Le rouble russe est devenu la devise la plus performante au monde depuis le début de l’année. Il surpasse même l’or, traditionnellement considéré comme une valeur refuge. C’est ce que révèle un rapport publié mardi 15 avril 2025 par Bloomberg Economics.
Depuis janvier, la monnaie russe s’est appréciée de 38 % face au dollar sur le marché de gré à gré, grâce à une série de facteurs internes, notamment des taux d’intérêt nationaux exceptionnellement élevés. En parallèle, le dollar américain subit des pressions croissantes. Elles sont liées à l’intensification des guerres commerciales initiées par l’administration du président Donald Trump.
Un contexte économique favorable à la devise russe
« Contrairement à d’autres devises des marchés émergents, le rouble ne subit pas de fuite massive de capitaux », explique Sofia Donets, économiste en chef chez T-Investments. Elle attribue cette résilience aux contrôles de capitaux stricts imposés par Moscou et au coût élevé du crédit intérieur, qui contribue à soutenir la monnaie.

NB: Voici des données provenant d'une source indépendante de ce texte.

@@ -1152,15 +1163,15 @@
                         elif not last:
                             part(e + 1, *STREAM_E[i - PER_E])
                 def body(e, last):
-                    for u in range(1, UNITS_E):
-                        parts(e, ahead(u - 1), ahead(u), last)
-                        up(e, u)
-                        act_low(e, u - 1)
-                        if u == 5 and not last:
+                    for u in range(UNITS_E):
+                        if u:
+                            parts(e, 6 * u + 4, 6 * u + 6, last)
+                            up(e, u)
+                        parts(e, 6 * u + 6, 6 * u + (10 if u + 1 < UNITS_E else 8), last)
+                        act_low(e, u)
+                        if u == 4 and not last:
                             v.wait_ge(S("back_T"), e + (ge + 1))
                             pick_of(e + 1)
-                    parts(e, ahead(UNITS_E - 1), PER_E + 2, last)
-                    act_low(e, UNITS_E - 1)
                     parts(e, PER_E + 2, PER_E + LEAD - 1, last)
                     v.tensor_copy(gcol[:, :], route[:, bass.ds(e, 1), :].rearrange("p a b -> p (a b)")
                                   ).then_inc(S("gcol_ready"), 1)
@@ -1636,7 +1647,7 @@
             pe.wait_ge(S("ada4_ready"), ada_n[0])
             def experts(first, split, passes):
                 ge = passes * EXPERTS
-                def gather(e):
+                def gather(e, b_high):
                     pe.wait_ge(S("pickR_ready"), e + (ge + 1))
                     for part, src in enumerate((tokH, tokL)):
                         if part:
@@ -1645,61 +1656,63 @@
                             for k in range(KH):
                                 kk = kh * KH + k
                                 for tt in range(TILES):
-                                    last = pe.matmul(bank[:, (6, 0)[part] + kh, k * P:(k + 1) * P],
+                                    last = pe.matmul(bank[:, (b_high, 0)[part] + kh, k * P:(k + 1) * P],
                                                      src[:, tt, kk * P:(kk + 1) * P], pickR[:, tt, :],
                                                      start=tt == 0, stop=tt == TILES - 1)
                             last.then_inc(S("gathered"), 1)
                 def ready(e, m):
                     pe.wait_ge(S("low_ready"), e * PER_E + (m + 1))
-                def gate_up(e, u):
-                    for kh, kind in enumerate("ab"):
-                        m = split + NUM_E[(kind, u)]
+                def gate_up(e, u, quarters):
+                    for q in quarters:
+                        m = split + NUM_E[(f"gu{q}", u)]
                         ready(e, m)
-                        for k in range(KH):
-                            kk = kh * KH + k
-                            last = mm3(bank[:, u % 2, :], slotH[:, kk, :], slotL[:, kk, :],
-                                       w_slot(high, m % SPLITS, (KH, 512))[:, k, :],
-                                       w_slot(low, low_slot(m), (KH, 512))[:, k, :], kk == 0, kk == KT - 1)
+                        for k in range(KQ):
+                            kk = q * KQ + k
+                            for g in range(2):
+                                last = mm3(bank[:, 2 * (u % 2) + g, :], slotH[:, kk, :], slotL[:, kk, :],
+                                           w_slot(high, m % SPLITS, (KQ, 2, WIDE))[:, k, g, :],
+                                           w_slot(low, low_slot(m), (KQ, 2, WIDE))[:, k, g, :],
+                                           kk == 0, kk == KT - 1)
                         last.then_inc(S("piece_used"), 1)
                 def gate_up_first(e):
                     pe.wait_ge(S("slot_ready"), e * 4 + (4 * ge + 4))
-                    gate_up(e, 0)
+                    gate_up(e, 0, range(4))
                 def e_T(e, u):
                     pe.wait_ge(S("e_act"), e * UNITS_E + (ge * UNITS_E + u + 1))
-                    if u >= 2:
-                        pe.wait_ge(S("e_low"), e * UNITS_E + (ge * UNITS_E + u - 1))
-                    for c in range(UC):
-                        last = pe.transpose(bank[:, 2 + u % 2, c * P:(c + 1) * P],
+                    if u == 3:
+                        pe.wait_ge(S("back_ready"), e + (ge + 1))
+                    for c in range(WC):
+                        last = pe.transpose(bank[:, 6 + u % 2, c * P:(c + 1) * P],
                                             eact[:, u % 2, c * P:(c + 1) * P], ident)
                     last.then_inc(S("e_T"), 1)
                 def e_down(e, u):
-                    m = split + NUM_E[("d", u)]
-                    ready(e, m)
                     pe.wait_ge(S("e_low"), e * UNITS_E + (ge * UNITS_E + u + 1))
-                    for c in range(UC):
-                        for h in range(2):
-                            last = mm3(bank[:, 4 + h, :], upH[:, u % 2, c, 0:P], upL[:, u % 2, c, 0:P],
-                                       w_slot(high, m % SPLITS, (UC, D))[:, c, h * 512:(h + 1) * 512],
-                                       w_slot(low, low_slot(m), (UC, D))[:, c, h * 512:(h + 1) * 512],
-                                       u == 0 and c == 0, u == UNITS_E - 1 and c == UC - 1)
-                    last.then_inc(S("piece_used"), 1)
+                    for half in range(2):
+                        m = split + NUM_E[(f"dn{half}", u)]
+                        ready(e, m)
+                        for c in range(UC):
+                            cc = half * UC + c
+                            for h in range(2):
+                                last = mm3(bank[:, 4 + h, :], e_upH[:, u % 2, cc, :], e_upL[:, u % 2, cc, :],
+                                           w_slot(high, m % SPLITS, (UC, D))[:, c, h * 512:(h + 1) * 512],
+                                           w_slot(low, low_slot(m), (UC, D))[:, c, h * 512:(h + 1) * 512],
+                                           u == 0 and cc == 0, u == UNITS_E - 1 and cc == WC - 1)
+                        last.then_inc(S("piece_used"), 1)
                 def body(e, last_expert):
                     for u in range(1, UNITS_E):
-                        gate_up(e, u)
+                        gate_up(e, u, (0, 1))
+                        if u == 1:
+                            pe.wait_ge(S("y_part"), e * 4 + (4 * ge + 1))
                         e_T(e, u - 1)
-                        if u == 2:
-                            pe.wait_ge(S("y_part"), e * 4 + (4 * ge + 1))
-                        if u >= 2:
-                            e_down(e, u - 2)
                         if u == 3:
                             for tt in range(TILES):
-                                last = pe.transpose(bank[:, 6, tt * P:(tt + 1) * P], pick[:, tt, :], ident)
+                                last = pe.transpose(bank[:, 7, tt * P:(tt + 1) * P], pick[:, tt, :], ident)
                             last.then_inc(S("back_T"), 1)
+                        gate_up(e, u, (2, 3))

Malgré les sanctions occidentales toujours en vigueur depuis l’invasion de l’Ukraine en 2022, la monnaie russe continue de se renforcer. Toutefois, cette vigueur du rouble pourrait avoir un effet pervers en réduisant les revenus d’exportation du pays, notamment dans le secteur énergétique, dont dépend fortement le budget de l’État.
En effet, la Banque centrale de Russie applique une politique monétaire rigoureuse, maintenant un taux directeur à 21 % afin de maîtriser l’inflation. Cette politique limite les importations et, par conséquent, la demande en devises étrangères. En parallèle, les autorités exigent que les exportateurs convertissent une partie de leurs revenus en devises sur le marché local, ce qui soutient mécaniquement le rouble.
Un regain d’intérêt pour le rouble dans le “carry trade”
Le rouble attire également les investisseurs internationaux grâce à son rendement élevé dans le cadre de stratégies de carry trade – qui consistent à emprunter dans des monnaies à taux bas pour investir dans celles à taux élevé. Cette dynamique est renforcée par une perception d’apaisement relatif dans les tensions entre Washington et Moscou.
Alexander Lutsko, responsable de la recherche chez Istar Capital à Dubaï, observe que, malgré les risques de sanctions, de plus en plus d’investisseurs cherchent à accéder aux actifs en roubles via les partenaires économiques de la Russie. Il note également que de nombreuses entreprises russes tentent de refinancer leur dette en roubles coûteuse à l’aide de prêts libellés en yuans chinois, stimulant ainsi la conversion des devises étrangères en roubles.
De son côté, le dollar américain a chuté à son plus bas niveau en six mois, fragilisé par l’incertitude entourant la politique tarifaire des États-Unis. Face à ces incertitudes, les investisseurs se sont tournés vers des valeurs refuges comme l’or, qui a progressé de 23 % depuis le début de l’année – une performance néanmoins inférieure à celle du rouble.
Une appréciation inattendue du rouble qui défie les prévisions
La force actuelle du rouble a pris de court le gouvernement russe, qui avait fondé son budget 2025 sur un taux de change moyen de 96,5 roubles pour un dollar – soit un niveau 14 % plus faible que le taux actuel. Cette situation coïncide avec une baisse marquée des prix du pétrole, exposant le pays à un manque à gagner sur ses recettes d’exportation.
Malgré cette performance impressionnante, les analystes restent prudents. Un sondage réalisé en mars par la Banque de Russie révèle que la majorité des experts anticipent un taux de change moyen de 98,5 roubles pour un dollar d’ici la fin de l’année.
Dans son dernier compte-rendu sur la politique monétaire, elle attribue la hausse du rouble à un regain d’intérêt pour les actifs russes, dans un contexte de stabilisation géopolitique relative. Le maintien d’un taux directeur élevé continue également de jouer un rôle clé dans le soutien à la devise nationale.
Selon certains analystes, les conditions actuelles favorables au rouble devraient se maintenir à court terme. « À ce jour, rien ne laisse présager une chute brutale du rouble. D’autant que la perspective d’une baisse des taux d’intérêt semble peu probable à court terme », conclut Alexander Lutsko.